One of the things that struck me most in reading the Studs Terkel book Race, is how forgiving Till’s mother, Mamie, was toward the murderers. Feeling that no greater judgement could be passed on them than that of God’s judgement, she refused to be broken by grief. Mamie Till became a school teacher and dedicated the rest of her life to Chicago’s educational system, activating communities to take better care of their children. Her decision to hold an open casket funeral for her son was a turning point in the Civil Rights movement. I am not religious, but the strength Mamie Till found through her faith to contribute to meaningful and positive social change is something I deeply admire.

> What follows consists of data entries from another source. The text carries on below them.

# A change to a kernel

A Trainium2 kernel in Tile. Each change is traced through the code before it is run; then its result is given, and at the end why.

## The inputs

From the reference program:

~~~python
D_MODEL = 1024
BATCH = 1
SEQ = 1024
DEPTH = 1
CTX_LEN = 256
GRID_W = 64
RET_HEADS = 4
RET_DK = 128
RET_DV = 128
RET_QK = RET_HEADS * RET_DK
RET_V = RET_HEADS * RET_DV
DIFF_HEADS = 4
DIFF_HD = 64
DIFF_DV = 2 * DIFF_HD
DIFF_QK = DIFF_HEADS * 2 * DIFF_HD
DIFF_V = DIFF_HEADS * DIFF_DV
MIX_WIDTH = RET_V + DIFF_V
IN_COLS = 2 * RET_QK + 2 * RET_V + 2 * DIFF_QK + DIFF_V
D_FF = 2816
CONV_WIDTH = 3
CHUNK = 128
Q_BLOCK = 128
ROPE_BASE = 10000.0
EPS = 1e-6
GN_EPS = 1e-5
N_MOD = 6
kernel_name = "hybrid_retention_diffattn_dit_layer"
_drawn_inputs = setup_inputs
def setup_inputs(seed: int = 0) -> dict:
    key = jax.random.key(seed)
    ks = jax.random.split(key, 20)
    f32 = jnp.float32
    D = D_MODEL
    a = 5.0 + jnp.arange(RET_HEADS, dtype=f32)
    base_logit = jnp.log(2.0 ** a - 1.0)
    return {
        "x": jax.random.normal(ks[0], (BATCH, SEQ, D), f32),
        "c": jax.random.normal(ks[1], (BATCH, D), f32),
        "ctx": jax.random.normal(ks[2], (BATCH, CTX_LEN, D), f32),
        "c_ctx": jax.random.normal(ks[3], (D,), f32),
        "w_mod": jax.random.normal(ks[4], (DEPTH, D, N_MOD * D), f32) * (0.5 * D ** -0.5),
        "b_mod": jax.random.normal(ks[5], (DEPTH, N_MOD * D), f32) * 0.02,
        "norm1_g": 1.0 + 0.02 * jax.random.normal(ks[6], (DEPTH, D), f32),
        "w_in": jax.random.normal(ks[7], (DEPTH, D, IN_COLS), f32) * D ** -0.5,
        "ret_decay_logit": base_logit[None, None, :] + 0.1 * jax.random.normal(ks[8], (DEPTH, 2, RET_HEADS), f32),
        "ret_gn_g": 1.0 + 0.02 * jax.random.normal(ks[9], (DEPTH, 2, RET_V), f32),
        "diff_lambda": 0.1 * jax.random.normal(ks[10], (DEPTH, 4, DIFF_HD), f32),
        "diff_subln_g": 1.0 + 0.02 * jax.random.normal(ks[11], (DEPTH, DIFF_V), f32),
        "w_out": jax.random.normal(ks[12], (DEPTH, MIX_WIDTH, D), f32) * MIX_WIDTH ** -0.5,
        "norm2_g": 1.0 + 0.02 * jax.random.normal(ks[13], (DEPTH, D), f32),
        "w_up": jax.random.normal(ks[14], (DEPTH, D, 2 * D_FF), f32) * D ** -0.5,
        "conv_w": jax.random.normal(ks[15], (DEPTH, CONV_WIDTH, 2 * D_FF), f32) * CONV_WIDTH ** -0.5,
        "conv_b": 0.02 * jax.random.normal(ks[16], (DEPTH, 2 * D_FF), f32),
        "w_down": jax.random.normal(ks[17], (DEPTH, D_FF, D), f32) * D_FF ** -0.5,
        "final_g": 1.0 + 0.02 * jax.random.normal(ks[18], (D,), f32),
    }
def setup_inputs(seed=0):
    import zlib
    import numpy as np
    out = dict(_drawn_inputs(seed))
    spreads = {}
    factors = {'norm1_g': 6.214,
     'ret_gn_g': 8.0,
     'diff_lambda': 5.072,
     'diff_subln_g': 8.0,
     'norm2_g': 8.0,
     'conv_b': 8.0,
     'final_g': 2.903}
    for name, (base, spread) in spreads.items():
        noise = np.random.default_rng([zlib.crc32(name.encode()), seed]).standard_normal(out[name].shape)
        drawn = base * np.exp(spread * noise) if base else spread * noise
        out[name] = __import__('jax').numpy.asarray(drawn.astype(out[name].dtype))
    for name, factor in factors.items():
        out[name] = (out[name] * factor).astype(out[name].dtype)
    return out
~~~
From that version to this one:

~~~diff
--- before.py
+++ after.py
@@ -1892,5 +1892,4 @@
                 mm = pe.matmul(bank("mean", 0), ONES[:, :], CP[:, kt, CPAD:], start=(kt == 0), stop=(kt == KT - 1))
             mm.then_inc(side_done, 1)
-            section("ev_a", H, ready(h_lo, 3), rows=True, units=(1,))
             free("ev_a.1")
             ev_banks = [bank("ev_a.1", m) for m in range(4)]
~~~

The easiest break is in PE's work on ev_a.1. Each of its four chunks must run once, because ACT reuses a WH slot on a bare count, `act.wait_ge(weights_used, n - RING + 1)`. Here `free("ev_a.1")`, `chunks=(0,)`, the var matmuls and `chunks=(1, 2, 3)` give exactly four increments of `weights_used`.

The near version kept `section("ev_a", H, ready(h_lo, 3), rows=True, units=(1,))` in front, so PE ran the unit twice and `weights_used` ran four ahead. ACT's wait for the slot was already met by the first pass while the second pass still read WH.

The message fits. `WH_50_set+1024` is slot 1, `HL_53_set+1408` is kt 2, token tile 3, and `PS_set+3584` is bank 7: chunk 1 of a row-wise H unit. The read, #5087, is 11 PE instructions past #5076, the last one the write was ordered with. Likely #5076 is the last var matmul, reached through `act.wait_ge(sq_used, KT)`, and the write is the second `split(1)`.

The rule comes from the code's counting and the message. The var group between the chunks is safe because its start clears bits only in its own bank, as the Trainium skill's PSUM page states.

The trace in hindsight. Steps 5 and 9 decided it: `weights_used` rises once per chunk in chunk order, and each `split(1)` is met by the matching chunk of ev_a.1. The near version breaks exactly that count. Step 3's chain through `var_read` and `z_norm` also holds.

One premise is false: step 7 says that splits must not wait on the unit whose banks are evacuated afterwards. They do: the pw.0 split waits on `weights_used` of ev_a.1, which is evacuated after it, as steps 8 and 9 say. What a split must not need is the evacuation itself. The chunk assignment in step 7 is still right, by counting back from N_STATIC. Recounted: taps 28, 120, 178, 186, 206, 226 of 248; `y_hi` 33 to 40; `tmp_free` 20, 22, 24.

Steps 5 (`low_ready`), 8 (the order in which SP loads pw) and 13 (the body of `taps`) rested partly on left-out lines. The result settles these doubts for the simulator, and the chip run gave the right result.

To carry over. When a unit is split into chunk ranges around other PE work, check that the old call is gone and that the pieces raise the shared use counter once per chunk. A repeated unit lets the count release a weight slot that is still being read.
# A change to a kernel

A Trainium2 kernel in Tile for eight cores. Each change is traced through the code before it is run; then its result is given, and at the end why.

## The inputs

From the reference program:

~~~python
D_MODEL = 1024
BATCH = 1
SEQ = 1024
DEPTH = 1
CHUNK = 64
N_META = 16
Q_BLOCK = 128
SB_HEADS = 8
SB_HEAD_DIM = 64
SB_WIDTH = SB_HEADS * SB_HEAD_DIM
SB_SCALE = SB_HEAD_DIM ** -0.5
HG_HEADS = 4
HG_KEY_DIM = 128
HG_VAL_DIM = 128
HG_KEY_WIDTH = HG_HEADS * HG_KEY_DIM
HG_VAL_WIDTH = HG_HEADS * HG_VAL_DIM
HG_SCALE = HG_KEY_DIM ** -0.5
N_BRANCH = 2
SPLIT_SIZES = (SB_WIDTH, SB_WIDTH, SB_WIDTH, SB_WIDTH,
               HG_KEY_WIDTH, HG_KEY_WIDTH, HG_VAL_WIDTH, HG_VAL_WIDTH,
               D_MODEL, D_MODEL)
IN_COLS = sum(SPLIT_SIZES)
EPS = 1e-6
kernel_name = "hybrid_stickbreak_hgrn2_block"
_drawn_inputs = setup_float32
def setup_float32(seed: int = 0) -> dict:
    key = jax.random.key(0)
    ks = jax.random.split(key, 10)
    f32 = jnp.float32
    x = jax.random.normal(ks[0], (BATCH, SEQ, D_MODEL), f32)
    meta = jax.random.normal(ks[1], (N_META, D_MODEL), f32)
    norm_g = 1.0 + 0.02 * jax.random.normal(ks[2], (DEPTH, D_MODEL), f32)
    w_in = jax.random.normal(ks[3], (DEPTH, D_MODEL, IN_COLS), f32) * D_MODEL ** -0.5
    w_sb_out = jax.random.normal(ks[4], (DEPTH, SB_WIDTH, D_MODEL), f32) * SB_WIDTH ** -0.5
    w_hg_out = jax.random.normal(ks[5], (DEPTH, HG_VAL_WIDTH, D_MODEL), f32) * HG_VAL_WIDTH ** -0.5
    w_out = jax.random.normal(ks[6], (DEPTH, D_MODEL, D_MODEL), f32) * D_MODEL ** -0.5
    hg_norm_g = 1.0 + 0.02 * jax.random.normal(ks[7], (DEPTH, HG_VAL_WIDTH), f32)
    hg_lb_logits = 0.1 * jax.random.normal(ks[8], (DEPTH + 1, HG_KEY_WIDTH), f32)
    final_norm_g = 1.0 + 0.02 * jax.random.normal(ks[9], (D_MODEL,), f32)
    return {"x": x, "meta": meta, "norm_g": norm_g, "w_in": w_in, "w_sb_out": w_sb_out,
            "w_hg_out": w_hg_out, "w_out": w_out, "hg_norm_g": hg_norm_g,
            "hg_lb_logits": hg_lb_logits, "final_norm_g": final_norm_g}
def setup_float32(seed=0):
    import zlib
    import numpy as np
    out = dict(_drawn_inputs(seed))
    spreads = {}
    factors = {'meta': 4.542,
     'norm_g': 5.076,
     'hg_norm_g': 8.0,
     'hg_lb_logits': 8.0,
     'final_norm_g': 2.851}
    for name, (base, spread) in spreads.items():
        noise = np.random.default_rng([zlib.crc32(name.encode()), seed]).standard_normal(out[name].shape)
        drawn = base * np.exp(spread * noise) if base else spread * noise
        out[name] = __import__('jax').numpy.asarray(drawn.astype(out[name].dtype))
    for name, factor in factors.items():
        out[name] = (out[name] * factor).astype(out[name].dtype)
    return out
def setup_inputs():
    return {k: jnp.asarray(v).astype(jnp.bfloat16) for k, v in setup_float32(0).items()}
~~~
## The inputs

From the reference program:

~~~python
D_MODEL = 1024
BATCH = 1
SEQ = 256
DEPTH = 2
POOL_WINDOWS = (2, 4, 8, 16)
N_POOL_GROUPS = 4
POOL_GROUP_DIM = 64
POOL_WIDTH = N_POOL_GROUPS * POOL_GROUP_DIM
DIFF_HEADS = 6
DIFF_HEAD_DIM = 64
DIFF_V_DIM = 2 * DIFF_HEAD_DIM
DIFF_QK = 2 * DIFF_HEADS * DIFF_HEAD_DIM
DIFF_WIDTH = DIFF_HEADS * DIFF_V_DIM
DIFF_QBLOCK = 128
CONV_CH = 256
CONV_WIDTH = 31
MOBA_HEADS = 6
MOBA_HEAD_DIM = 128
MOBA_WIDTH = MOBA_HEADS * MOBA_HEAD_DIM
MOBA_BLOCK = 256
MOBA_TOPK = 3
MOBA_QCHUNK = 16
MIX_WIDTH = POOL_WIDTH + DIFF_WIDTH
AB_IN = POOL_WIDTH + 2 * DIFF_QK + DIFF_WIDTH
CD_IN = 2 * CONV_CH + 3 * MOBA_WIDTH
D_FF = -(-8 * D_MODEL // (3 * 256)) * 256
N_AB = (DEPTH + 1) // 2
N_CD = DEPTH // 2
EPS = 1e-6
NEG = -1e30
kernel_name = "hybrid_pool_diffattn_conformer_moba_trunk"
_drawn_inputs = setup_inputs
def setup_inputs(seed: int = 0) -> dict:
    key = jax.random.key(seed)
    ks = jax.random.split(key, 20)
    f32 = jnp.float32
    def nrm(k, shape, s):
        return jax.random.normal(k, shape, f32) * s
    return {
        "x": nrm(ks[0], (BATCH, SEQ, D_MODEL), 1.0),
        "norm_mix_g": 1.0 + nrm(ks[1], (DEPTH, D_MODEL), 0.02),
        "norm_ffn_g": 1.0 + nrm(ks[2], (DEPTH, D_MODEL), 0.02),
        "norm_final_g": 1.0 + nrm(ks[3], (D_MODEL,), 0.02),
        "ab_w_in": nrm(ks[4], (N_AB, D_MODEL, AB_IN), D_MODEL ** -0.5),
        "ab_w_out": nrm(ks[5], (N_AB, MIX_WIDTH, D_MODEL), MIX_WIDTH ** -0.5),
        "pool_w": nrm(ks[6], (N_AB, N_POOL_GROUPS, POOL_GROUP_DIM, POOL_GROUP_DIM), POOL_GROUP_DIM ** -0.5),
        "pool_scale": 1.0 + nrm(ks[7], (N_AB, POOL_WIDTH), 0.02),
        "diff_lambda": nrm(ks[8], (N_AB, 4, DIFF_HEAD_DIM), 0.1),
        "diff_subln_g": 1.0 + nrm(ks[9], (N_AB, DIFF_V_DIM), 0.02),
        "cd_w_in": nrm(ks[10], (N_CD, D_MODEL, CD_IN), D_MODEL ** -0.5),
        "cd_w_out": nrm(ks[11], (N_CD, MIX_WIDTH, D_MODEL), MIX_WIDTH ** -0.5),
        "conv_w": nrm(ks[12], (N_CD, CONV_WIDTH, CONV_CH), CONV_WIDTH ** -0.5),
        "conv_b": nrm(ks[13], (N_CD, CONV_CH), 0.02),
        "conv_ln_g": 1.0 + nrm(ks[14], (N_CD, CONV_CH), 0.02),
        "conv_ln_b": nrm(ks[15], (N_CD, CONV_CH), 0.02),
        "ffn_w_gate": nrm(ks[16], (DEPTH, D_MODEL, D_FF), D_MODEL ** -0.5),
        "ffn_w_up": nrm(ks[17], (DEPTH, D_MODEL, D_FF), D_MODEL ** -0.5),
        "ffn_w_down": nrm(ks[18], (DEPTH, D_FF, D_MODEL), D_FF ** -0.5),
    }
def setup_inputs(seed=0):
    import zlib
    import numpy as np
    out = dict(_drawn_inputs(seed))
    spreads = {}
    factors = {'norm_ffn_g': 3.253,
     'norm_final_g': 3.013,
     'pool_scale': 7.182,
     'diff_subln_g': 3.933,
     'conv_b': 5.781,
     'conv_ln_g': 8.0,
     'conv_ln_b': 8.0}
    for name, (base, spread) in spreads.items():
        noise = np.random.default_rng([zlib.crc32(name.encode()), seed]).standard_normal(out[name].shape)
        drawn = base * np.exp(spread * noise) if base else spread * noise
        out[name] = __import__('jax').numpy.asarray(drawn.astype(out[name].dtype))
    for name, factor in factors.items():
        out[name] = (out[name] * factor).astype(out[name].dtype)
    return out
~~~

This portrait was based on a photograph that Mamie took of her son on Christmas day of 1954, about eight months before Emmett was murdered. And why same as it ever was? Trayvon Martin, Laquan McDonald, Stephon Clark, to name but a few murdered children.
2018 marker on paper 22×30 inches
Common graffiti in Caravggio’s Rome, “nec spe nec metu” translates to “no hope, no fear,” which impoverished citizens would scrawl on the walls of their city in the late 1500’s to let the one-percenters of the era know that they were wiling to fight and die for the necessities. Considering the fascism of trump’s “government” and continued gun-related violence, the phrase feels relevant to me.
The second phrase present in this piece, “ut eadem semper erat,” is a translation of the Talking Heads lyric “same as it ever was.” The same shit keeps happening. I want to believe that we will eventually forsake greed, duplicity, and intolerance as the primary guiding forces of our culture, because I am a thread-grasping optimist at heart, and I love people, but confidence is low.
2018 marker on paper 22×30 inches
everything and nothing
“We are the children of concrete and steel / this is the place where the truth is concealed / this is the time when the lie is revealed / everything is possible but nothing is real.”
-Living Colour, “Type”
I have lived in a corrupt and beautiful city for 25 years. So much diversity and potential, so many asses being kissed and palms being greased, and so much sumptuous life continually happening. I love Chicago for all is has given and shown me.
2017 marker on paper 18×24 inches
new American flag II
Inspired by Jabari Asim’s brilliant book The N Word: “Far more durable is the majority culture’s invocation of “timeless American values” such as individual rights, religious freedom, and equal justice, and it’s simultaneous ignorance of other traditional American values such as greed, duplicity, and intolerance.”